かわらじ先生の国際講座~米露の核戦略

あと一ヶ月足らずで2018年も終わりますが、この1年を振り返ると、北朝鮮の行動が非常に穏やかになりました。核ミサイル開発問題は解決に向かっているとみていいですか?

来年1月か2月に米朝首脳会談が行われる見込みです。北朝鮮も成功させたいはずですから、世界を欺くことはしないでしょう。朝鮮半島の非核化は前進すると思います。

では核の脅威は遠ざかったということですか?

ところが今度は、アメリカとロシアが露骨に核兵器の増強政策を打ち出しました。まずロシアですが、プーチン大統領は今年3月に年次教書演説を行い、世界の全地域がロシアの核兵器の射程内にあると恫喝し、アメリカ・フロリダ州とおぼしき場所に核ミサイルを撃ち込む映像を流しました。次のサイトをご覧ください。

他方、アメリカは?

トランプ大統領が10月下旬、INF(中距離核戦力)全廃条約からの離脱を明らかにしました。こちらをご参照ください。

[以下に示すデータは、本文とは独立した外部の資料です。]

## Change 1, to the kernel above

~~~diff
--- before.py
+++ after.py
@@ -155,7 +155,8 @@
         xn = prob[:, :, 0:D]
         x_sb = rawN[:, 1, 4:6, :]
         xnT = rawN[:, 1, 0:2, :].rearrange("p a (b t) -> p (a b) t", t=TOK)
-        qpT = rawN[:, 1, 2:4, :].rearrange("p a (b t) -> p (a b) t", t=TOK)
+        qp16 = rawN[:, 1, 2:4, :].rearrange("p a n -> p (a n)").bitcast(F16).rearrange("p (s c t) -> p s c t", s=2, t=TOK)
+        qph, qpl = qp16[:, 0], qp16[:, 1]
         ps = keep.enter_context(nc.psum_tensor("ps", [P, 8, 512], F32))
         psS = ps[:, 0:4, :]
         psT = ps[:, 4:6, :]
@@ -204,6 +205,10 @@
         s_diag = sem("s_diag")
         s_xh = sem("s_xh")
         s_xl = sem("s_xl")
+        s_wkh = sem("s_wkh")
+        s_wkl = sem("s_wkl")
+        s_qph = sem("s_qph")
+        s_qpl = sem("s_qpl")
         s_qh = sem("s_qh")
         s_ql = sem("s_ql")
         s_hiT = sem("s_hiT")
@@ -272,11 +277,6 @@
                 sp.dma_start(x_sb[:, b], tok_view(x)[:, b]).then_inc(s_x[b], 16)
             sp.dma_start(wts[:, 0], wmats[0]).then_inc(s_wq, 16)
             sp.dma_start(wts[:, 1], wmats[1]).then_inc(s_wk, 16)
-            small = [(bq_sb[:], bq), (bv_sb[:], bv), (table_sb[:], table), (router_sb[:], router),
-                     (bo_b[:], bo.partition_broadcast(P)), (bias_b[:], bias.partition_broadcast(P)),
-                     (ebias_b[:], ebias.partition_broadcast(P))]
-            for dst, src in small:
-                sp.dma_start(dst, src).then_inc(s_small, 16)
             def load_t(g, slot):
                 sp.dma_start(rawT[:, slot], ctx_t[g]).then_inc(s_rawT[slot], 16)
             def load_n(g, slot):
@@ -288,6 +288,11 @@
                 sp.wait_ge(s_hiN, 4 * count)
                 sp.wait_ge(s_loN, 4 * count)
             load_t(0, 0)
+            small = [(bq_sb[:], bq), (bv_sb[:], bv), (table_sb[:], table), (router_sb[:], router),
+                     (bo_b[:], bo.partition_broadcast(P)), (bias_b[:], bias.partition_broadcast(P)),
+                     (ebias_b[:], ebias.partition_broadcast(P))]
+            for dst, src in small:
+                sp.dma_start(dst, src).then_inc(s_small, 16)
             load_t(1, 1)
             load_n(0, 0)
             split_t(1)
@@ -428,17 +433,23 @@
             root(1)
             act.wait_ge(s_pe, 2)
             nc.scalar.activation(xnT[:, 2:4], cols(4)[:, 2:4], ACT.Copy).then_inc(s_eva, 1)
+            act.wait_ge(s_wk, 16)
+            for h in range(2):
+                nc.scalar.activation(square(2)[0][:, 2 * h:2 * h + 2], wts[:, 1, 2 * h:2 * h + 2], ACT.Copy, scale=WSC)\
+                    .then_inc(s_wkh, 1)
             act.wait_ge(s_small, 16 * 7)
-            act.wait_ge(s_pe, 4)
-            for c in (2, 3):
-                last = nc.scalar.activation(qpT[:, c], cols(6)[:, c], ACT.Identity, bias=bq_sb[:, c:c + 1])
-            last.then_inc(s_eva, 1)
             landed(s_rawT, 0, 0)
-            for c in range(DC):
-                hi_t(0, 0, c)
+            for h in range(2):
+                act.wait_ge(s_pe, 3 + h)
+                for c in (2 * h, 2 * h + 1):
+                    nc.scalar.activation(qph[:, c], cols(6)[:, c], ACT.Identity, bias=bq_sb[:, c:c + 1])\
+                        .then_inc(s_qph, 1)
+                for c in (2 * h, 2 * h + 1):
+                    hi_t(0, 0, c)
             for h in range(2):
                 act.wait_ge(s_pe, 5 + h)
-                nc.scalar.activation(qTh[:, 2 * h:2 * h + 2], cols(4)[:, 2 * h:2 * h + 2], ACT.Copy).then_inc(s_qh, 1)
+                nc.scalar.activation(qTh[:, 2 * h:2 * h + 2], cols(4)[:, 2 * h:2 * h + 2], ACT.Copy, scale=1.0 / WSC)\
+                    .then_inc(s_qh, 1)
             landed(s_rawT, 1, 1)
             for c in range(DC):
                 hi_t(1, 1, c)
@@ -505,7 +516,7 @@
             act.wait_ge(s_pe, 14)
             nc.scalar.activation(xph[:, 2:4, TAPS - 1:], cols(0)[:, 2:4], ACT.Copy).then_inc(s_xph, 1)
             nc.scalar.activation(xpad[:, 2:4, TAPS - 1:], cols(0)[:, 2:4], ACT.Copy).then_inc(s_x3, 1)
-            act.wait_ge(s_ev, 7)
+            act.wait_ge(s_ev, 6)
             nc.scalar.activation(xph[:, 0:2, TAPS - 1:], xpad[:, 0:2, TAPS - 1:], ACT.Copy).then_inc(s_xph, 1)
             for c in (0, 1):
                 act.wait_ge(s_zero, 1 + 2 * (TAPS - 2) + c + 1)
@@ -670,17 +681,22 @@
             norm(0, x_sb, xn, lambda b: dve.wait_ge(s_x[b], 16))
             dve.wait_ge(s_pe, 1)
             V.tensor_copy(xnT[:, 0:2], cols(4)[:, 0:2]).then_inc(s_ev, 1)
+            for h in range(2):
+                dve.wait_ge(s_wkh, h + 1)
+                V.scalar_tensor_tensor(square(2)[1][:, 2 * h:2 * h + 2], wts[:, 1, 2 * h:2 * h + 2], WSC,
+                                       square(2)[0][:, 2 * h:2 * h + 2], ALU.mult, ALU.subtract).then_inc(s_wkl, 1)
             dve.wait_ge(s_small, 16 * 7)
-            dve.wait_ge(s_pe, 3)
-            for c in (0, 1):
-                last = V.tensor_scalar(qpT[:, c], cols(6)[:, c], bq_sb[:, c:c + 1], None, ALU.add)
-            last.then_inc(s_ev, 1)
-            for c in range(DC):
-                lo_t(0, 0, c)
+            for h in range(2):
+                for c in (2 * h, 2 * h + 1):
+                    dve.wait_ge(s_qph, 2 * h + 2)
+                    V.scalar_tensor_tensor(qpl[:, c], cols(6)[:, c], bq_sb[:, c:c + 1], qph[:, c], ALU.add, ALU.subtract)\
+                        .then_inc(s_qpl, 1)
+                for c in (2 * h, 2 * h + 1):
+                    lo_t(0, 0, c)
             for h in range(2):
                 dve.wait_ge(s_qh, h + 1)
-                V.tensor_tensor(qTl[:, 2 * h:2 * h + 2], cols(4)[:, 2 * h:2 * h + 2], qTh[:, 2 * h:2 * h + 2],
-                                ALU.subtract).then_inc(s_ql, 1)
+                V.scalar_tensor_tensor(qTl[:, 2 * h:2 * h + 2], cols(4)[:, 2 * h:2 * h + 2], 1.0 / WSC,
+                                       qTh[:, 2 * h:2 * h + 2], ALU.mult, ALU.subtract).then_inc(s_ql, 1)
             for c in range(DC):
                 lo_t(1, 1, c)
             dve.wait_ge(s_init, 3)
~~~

この条約は1987年12月、米ソ間で結ばれた画期的な軍縮条約で、それまで米ソはそれぞれ2万発以上の核兵器を持っていましたが、この条約によって一気に半減することになったのです。まさに冷戦の終わりを象徴する条約でした。

なぜトランプ大統領はこのような決断を下したのですか?

今までアメリカは忠実にこの条約を守ってきたのに、ロシアは一方的に違反して中距離核戦力の開発を進めてきた以上、アメリカはもはやこの条約に拘束される義務はないとの考えからです。さらに、この条約は米露(米ソ)間のものであるため、中国は何の束縛もなく核開発を進めてきたとの不満もアメリカにはあります。ロシアはこのトランプ大統領の決定を直ちに非難しましたが、内心は歓迎しているとの見方もあります。

それはどうしてですか?

INF(中距離核戦力)とは、米露が互いを直接標的とするのではく(射程距離が短いので、お互いの国には届きません)、それぞれの同盟国をターゲットとする核兵器です。冷戦時代であれば、アメリカは東ドイツ、ポーランドなどの東ヨーロッパ諸国、ソ連は西ヨーロッパのNATO加盟国や日本を攻撃するための核兵器でした。現在、東欧諸国はほとんどがNATO加盟国(すなわちアメリカ側)となりましたので、ソ連の同盟国といえば、イランやアサド政権下のシリアとなりますね。そのへんがアメリカの新たな核攻撃の標的とされるのでしょう。

それがロシアにとって歓迎すべきことなのですか?

INF全廃条約は、相手の同盟国をターゲットにする非人道的な核兵器は捨てようとの精神で締結されたものです。その条約を廃棄するというのは、再び双方の同盟国を目標とする中距離核兵器を持とうという意味です。つまり、かりに米露が核戦争に至ったとしても、お互いの国は攻撃せず、それぞれの同盟国を犠牲にして決着をつけようという虫のいい話なのです。この条約がなくなれば、ロシアも中距離核ミサイルの照準をあからさまに日本に向けてくるでしょう。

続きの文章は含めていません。